→ THE TASK
Your task is to copy each line in the listing that includes the word "bias".

→ DATA FOR THE TASK
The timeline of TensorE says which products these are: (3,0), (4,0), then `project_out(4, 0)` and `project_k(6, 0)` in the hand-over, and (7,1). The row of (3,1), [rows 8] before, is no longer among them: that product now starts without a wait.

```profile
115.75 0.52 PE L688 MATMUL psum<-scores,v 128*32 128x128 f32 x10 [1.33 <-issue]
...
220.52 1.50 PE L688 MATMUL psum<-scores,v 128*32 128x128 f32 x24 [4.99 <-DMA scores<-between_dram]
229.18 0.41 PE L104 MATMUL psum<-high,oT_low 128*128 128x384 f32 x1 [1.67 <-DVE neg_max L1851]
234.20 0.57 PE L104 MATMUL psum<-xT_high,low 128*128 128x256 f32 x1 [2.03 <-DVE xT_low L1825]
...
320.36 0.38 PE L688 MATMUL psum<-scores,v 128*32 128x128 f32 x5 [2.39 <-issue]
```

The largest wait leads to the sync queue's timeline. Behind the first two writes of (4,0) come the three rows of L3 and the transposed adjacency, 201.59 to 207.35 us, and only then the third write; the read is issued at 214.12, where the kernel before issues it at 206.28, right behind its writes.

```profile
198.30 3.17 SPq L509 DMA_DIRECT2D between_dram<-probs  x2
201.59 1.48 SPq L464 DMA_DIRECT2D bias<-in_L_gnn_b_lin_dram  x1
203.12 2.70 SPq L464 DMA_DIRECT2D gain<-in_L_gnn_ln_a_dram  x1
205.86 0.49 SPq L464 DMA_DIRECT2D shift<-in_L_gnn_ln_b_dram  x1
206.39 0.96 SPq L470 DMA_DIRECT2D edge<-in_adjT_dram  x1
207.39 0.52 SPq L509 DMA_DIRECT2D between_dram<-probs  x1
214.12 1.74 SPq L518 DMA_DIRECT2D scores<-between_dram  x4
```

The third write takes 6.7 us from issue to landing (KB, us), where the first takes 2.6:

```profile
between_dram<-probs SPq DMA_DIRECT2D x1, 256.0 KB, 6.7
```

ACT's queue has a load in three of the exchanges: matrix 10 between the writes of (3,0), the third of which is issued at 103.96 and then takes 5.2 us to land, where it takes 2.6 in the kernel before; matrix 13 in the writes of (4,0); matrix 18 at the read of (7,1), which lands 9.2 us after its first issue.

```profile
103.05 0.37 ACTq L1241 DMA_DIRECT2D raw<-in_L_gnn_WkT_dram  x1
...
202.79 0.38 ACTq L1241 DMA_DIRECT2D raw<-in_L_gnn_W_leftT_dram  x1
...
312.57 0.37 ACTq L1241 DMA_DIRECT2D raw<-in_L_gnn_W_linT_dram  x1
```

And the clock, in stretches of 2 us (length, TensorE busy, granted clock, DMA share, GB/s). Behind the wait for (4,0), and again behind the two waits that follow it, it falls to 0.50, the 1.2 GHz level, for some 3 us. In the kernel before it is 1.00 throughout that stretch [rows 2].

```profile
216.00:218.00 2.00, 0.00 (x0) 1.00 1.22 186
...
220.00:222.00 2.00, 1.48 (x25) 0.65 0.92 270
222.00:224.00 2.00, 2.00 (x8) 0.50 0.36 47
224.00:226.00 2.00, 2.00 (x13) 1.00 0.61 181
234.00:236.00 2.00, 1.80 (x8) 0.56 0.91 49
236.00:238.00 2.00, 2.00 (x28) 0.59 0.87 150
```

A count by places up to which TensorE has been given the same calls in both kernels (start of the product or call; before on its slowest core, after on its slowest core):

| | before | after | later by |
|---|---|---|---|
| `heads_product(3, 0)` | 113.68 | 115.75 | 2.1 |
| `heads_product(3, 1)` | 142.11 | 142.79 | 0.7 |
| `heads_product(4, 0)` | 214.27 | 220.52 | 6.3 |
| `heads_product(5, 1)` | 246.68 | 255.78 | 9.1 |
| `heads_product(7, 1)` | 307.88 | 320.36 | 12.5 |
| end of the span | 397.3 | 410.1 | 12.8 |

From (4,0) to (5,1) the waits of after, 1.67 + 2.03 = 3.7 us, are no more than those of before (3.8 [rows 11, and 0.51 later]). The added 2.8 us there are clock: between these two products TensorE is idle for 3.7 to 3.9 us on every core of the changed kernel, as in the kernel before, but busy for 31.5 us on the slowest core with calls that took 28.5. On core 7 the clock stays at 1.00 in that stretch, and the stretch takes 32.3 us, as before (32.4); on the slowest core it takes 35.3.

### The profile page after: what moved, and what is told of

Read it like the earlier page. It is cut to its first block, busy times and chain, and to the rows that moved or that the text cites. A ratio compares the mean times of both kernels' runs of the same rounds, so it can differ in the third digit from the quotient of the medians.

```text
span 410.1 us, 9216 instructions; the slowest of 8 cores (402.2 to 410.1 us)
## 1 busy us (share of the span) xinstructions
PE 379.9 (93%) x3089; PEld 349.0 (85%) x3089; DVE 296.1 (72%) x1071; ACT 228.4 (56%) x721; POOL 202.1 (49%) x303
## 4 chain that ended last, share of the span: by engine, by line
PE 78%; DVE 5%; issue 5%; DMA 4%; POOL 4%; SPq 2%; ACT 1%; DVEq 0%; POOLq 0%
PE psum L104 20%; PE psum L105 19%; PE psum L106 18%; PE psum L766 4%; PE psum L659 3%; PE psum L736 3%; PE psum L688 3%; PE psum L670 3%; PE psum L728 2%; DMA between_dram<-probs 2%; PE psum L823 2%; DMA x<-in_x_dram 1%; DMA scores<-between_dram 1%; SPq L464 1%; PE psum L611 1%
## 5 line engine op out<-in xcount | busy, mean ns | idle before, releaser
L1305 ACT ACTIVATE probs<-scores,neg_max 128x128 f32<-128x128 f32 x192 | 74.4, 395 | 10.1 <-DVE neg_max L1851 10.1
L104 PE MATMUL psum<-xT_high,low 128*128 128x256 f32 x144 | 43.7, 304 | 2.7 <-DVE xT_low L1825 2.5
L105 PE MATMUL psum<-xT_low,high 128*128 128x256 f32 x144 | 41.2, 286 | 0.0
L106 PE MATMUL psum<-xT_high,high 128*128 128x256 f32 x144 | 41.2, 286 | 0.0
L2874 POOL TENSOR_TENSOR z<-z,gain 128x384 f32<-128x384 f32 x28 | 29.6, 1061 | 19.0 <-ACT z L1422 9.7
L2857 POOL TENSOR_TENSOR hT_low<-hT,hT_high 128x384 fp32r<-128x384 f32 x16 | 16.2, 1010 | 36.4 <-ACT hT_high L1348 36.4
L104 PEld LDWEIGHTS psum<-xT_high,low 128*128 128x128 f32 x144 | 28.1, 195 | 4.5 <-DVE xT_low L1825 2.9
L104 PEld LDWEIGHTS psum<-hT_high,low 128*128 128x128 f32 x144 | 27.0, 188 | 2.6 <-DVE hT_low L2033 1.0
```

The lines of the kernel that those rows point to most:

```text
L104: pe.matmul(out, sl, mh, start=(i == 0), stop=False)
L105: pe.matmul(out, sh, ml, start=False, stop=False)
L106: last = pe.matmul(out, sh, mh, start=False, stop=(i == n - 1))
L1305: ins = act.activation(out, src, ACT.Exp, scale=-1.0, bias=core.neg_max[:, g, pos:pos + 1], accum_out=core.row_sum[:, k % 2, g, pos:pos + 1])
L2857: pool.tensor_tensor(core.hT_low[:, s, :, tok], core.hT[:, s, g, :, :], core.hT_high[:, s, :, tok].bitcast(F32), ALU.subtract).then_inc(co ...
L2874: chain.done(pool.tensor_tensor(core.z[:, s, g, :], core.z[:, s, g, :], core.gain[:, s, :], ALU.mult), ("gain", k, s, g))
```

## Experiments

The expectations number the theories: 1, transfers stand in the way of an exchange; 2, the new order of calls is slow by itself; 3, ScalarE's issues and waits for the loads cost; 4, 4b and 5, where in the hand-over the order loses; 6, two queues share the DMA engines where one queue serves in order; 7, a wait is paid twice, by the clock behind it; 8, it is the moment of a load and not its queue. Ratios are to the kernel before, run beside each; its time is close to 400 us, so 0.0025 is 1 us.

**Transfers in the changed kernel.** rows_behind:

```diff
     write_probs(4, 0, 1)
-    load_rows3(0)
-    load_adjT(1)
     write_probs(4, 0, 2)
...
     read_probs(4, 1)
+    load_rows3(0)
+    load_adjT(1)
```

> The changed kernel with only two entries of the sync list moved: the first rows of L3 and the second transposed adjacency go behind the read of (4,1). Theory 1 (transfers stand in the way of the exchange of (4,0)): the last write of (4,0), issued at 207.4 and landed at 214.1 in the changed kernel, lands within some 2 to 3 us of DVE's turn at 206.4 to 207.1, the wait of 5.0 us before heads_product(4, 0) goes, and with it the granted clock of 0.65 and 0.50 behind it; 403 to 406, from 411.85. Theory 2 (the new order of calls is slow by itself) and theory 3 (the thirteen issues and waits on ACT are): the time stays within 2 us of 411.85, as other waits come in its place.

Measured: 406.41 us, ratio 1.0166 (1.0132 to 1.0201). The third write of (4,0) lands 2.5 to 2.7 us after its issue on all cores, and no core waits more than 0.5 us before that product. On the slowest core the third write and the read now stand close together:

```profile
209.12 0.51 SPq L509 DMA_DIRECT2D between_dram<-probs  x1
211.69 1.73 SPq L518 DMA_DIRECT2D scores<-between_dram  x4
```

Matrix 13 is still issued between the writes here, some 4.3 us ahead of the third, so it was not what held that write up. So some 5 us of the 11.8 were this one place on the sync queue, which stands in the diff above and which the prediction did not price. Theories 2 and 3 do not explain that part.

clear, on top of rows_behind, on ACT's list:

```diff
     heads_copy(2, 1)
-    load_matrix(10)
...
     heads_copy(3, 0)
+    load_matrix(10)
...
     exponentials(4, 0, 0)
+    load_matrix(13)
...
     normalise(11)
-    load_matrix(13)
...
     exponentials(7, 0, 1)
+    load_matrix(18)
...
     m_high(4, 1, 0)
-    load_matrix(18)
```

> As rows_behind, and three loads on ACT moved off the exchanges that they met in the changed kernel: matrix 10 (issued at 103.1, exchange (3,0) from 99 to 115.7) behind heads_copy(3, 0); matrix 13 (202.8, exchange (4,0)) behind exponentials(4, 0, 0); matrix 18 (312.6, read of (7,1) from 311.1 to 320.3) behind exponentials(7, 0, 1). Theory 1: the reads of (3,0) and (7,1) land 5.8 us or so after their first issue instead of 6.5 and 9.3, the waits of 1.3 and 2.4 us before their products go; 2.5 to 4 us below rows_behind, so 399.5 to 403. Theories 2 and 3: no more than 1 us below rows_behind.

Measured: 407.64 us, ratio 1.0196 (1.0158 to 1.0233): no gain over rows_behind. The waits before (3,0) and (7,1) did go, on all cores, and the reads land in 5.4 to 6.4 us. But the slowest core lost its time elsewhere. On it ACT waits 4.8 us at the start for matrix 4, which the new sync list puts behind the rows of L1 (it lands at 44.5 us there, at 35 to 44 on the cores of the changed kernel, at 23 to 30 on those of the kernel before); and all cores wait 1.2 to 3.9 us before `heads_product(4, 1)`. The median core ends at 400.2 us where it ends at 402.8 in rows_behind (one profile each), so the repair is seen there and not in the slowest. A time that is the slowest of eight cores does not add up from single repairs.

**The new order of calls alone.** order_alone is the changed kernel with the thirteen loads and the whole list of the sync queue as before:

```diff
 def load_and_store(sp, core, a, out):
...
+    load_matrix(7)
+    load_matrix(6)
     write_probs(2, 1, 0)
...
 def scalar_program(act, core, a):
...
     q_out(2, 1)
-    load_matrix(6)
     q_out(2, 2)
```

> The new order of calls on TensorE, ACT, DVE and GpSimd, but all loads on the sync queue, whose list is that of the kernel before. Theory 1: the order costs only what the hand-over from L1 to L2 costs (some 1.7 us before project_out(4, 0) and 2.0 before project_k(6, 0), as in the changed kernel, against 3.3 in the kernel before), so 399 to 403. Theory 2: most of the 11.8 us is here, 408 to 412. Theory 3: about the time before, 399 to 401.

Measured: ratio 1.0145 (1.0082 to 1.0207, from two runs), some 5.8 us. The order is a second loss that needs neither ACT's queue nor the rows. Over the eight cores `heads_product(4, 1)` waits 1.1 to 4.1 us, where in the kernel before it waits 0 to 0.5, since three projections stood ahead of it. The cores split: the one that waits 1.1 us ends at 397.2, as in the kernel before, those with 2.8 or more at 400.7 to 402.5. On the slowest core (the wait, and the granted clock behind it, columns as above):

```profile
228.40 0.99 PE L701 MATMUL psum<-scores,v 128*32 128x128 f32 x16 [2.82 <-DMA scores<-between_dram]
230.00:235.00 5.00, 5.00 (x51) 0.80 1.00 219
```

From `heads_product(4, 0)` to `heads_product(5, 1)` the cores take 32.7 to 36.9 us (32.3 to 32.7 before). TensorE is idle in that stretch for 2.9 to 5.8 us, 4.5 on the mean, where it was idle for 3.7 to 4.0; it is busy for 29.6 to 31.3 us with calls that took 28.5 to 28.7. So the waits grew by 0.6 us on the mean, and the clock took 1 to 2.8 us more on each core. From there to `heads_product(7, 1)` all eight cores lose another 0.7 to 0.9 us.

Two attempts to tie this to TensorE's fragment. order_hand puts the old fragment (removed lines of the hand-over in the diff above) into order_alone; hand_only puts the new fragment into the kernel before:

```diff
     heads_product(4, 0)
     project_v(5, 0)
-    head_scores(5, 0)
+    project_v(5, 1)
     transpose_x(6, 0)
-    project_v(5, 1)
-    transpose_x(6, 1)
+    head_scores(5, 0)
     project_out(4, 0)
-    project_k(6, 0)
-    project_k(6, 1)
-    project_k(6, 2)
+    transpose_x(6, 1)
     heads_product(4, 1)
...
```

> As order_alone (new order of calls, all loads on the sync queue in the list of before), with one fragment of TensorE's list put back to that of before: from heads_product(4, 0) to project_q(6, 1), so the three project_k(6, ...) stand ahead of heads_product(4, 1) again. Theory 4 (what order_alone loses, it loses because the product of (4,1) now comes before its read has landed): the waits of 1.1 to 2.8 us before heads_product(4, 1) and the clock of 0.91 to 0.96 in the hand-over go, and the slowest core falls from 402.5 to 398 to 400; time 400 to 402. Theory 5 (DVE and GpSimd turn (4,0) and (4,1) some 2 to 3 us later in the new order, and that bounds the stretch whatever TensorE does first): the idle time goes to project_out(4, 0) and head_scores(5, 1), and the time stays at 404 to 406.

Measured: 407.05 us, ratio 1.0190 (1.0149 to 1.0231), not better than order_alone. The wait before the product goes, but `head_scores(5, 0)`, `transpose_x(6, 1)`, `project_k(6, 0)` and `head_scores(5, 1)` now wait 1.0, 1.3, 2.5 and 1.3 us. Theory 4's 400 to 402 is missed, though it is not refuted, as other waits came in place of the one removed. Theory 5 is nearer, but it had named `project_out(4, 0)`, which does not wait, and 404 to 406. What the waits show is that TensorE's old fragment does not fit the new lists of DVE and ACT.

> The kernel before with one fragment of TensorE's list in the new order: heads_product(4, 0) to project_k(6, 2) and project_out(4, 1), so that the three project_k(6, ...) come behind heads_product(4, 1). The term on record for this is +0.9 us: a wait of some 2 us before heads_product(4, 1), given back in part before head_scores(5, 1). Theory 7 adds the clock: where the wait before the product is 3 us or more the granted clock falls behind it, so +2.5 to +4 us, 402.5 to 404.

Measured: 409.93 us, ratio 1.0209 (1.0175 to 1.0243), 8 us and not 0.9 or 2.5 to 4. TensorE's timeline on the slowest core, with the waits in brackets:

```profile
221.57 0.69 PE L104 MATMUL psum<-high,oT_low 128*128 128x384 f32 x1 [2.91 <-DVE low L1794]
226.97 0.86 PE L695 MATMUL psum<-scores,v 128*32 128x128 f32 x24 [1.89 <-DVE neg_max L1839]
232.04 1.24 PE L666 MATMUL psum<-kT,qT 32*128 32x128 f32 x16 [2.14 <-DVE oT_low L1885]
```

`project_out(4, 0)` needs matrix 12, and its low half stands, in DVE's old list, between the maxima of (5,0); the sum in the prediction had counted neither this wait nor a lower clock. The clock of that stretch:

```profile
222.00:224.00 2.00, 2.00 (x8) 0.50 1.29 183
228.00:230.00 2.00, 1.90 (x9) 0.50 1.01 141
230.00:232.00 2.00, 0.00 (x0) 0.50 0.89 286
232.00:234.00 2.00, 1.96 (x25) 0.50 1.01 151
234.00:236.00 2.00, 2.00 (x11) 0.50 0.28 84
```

→ SOLUTION FOR THIS EXERCISE
201.59 1.48 SPq L464 DMA_DIRECT2D bias<-in_L_gnn_b_lin_dram  x1
L1305: ins = act.activation(out, src, ACT.Exp, scale=-1.0, bias=core.neg_max[:, g, pos:pos + 1], accum_out=core.row_sum[:, k % 2, g, pos:pos + 1])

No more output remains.